§ Problem to solve: Only lines with the word "stats" are wanted; copy each of them from the listing below.

§ Records for this task:
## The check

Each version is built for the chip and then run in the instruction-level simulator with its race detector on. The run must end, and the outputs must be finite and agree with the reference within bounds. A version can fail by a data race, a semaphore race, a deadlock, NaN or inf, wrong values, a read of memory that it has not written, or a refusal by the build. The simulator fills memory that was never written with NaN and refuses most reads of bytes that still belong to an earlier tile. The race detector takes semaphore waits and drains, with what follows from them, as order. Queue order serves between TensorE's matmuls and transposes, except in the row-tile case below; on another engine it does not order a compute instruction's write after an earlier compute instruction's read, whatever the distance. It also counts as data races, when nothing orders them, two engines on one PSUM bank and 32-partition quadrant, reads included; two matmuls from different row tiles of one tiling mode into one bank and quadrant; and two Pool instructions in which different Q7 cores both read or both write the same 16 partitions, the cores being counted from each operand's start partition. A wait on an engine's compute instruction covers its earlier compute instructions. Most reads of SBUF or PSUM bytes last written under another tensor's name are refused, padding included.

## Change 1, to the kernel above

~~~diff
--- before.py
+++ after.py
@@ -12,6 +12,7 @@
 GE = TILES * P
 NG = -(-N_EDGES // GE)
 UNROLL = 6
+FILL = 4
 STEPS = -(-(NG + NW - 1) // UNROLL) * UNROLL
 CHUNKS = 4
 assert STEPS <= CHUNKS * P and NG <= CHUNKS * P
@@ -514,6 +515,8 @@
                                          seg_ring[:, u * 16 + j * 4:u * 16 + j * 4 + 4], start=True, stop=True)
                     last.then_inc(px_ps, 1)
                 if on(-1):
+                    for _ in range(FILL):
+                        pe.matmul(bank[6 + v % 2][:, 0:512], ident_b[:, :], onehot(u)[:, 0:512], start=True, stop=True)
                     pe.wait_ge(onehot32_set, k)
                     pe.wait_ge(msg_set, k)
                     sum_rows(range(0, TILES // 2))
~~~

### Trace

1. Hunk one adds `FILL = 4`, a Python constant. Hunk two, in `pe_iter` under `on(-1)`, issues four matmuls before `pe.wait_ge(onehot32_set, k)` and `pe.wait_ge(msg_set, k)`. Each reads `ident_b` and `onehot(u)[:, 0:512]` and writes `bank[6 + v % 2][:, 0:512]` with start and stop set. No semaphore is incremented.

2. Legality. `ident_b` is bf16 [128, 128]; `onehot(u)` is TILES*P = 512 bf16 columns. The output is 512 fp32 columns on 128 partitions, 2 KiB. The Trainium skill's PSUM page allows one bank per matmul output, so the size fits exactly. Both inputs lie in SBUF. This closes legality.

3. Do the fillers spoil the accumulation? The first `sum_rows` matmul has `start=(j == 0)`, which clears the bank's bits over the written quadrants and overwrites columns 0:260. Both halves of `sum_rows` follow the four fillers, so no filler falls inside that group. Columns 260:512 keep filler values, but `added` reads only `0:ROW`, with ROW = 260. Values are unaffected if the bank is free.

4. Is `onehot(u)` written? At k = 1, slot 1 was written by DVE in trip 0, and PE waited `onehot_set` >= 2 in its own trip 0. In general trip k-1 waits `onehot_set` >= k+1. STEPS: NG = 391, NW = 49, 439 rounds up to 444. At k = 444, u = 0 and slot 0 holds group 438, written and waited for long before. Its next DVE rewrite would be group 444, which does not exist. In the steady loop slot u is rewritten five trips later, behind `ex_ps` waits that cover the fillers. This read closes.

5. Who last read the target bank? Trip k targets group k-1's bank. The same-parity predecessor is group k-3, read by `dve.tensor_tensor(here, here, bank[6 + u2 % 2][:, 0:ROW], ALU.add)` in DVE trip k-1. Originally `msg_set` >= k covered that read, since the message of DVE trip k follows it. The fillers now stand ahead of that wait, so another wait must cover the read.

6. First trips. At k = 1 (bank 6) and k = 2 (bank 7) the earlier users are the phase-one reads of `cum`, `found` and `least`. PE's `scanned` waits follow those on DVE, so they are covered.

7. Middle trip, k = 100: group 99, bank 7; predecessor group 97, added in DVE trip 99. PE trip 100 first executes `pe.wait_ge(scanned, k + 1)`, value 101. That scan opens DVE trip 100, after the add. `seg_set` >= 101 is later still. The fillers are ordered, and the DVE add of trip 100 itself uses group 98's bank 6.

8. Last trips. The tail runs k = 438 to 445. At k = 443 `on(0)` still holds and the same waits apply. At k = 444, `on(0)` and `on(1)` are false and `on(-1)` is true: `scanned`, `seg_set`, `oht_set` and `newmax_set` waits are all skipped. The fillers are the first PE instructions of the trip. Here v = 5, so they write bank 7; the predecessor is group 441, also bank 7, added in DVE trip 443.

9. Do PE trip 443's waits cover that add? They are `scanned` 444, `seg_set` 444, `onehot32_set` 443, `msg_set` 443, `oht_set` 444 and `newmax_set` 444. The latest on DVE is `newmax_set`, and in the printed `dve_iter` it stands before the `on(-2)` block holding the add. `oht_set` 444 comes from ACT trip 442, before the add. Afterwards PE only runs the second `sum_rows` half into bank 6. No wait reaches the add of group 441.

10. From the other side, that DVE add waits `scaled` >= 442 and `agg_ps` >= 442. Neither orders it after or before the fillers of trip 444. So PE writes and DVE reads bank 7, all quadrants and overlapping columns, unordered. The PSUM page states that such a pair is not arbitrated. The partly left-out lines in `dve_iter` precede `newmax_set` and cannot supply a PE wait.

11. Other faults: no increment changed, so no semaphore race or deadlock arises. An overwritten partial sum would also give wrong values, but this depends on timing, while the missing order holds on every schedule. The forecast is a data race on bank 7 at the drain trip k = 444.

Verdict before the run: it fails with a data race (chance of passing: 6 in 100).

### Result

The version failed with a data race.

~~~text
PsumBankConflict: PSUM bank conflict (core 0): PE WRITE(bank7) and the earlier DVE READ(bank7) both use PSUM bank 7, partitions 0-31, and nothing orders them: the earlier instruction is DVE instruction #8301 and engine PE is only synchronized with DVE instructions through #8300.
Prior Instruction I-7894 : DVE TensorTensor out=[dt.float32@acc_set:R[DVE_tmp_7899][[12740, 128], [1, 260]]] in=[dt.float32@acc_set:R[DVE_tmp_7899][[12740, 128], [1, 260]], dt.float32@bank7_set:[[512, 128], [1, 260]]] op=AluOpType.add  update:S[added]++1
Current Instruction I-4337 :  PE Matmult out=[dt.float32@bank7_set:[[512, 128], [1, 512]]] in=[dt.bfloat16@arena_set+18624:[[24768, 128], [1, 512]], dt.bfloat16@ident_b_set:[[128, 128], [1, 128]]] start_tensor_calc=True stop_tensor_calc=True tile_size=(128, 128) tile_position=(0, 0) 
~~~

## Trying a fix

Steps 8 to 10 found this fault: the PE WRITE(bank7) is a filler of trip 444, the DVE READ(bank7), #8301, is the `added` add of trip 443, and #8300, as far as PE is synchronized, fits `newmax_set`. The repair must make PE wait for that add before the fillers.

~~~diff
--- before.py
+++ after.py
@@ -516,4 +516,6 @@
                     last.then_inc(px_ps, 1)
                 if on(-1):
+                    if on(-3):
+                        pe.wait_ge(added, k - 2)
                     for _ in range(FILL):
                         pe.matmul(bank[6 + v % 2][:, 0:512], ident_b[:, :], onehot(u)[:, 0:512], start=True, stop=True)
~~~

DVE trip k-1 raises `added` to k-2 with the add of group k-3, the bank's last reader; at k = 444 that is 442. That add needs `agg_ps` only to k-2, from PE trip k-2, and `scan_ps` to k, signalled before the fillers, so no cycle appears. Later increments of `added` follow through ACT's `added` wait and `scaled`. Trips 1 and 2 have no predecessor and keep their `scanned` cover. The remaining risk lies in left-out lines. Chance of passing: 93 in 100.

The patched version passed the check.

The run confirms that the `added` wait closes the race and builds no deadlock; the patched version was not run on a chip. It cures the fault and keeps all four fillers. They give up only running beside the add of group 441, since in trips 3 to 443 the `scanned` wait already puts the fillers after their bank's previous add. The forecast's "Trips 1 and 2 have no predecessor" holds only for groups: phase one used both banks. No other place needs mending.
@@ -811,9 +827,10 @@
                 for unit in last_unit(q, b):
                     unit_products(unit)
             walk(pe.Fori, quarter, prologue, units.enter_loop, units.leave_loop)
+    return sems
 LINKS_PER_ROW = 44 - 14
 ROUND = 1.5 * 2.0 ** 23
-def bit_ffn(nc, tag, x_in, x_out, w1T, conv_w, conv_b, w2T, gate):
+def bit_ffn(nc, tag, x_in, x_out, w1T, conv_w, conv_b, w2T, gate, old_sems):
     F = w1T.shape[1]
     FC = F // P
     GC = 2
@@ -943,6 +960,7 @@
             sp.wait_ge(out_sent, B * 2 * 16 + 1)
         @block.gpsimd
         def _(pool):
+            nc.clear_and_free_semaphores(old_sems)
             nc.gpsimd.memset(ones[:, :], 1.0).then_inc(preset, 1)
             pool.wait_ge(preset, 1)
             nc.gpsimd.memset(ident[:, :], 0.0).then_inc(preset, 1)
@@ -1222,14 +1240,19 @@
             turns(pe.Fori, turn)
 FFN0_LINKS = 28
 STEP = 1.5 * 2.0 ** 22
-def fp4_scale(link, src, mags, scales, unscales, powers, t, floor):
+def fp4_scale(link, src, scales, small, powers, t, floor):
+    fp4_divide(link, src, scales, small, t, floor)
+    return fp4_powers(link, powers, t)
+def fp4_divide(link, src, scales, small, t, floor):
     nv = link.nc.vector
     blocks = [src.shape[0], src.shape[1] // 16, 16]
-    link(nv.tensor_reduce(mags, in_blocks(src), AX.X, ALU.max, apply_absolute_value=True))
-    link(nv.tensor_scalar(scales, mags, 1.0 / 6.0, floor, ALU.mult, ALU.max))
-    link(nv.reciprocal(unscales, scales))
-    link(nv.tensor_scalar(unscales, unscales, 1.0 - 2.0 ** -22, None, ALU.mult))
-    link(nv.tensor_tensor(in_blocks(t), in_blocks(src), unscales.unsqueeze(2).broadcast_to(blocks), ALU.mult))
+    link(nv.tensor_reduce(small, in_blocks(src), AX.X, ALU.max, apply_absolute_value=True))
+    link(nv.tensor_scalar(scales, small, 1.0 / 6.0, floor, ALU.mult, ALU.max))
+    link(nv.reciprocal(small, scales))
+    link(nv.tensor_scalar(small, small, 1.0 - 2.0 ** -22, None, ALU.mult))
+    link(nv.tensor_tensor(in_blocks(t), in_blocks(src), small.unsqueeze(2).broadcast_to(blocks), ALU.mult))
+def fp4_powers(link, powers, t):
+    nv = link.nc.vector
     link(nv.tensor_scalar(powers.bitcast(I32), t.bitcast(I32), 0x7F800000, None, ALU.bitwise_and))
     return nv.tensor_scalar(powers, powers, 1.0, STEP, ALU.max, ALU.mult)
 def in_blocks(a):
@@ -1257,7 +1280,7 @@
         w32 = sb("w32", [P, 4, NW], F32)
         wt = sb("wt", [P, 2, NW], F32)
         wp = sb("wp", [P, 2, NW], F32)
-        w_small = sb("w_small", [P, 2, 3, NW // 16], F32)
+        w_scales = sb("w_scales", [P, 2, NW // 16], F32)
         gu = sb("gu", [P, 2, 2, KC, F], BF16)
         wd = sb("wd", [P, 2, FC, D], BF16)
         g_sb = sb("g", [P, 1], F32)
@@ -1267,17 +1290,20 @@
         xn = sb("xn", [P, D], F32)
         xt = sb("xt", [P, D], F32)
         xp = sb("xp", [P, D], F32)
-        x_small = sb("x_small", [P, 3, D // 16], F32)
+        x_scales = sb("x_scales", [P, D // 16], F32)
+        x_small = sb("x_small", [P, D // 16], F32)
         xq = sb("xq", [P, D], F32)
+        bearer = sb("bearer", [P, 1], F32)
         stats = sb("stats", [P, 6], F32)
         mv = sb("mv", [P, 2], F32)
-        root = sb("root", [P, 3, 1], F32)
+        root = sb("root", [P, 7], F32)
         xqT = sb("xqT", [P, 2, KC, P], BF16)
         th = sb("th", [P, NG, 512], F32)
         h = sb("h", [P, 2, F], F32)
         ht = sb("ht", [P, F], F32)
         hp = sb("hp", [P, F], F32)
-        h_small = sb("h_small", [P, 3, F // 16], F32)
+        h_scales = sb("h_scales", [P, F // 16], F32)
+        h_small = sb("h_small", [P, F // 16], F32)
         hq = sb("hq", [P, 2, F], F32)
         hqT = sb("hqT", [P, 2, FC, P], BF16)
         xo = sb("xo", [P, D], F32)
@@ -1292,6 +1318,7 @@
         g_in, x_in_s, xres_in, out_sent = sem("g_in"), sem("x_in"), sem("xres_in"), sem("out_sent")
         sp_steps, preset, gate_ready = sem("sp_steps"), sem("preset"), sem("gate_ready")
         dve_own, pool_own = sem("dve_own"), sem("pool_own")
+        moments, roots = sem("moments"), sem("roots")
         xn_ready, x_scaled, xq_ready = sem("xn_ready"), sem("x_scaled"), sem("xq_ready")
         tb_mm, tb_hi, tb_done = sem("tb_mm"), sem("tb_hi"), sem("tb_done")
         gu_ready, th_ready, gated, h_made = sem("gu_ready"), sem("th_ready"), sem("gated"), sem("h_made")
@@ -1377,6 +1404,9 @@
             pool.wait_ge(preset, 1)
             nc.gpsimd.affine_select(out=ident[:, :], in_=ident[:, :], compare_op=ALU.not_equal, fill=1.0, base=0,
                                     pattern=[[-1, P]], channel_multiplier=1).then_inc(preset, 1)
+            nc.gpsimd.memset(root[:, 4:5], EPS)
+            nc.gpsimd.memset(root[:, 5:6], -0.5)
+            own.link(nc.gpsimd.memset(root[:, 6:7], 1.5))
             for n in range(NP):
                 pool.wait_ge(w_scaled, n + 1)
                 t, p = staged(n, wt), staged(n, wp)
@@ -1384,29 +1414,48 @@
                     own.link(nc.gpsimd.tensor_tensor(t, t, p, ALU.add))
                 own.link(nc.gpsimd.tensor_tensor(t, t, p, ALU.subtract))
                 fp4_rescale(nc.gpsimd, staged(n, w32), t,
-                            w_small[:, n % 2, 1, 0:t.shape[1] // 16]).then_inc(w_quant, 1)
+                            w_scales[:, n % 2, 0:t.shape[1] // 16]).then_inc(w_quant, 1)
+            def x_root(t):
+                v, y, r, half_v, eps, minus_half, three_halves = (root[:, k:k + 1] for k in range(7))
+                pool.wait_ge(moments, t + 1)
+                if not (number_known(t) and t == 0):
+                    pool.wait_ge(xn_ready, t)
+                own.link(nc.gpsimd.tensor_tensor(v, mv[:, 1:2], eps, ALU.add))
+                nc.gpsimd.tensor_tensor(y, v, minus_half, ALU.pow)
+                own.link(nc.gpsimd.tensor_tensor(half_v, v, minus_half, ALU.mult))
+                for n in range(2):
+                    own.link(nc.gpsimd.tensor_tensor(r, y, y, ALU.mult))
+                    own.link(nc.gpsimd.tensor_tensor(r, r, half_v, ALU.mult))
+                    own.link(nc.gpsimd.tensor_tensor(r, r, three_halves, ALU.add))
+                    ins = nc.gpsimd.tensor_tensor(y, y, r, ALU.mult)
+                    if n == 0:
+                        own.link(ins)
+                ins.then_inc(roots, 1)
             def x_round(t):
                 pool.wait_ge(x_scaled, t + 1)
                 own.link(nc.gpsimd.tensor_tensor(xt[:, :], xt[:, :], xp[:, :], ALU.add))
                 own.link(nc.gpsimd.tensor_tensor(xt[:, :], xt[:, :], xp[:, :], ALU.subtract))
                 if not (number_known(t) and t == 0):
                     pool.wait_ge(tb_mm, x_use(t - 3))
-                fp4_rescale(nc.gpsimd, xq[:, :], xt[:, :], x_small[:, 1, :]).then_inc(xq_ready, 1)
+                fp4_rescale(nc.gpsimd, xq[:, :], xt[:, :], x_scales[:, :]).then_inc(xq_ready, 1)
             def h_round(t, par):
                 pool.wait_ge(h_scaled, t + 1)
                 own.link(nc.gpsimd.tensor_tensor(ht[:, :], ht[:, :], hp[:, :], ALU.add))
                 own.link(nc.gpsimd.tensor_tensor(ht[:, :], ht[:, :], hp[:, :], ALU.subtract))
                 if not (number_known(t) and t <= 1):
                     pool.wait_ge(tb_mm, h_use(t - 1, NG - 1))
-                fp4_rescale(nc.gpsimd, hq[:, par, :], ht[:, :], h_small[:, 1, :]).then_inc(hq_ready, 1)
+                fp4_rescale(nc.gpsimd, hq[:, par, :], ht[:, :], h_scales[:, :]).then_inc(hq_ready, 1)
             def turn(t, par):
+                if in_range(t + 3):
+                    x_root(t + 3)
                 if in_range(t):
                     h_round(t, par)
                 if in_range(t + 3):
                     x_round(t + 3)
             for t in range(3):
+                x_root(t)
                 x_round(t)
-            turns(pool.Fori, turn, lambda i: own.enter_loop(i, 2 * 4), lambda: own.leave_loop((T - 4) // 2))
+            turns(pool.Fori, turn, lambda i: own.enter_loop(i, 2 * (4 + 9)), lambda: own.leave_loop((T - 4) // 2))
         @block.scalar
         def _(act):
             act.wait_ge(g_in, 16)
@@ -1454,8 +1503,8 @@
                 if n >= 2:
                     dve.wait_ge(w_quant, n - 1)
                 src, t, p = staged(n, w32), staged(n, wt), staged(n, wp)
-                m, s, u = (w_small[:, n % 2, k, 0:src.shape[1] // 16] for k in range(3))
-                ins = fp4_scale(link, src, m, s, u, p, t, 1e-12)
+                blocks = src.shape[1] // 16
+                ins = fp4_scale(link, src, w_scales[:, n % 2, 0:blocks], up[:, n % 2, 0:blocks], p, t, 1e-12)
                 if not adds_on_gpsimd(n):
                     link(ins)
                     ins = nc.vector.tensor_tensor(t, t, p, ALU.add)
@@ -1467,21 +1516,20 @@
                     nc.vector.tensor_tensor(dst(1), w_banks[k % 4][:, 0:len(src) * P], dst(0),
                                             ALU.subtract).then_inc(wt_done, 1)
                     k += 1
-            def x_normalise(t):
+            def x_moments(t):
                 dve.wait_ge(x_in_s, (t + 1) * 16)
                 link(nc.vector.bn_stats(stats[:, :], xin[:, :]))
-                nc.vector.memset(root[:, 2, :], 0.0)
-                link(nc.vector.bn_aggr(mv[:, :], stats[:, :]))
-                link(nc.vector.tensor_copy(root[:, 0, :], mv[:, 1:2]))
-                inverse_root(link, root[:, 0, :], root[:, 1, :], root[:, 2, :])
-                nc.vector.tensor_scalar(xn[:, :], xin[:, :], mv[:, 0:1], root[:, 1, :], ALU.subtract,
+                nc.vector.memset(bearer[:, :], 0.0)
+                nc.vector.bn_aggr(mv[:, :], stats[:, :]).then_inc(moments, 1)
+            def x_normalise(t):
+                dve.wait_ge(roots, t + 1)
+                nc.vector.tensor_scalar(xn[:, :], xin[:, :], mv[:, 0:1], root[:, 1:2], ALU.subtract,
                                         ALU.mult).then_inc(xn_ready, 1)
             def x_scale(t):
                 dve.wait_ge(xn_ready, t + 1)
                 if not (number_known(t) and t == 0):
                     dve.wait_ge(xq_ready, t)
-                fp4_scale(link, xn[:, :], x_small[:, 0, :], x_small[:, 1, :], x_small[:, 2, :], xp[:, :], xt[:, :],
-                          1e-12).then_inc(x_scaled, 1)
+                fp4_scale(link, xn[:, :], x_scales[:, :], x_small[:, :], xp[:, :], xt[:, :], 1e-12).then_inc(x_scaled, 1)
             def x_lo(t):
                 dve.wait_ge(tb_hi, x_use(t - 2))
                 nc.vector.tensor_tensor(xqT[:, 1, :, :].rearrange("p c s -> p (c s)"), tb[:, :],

§ Result of the task:
         stats = sb("stats", [P, 6], F32)
                 link(nc.vector.bn_stats(stats[:, :], xin[:, :]))
-                link(nc.vector.bn_aggr(mv[:, :], stats[:, :]))
+                nc.vector.bn_aggr(mv[:, :], stats[:, :]).then_inc(moments, 1)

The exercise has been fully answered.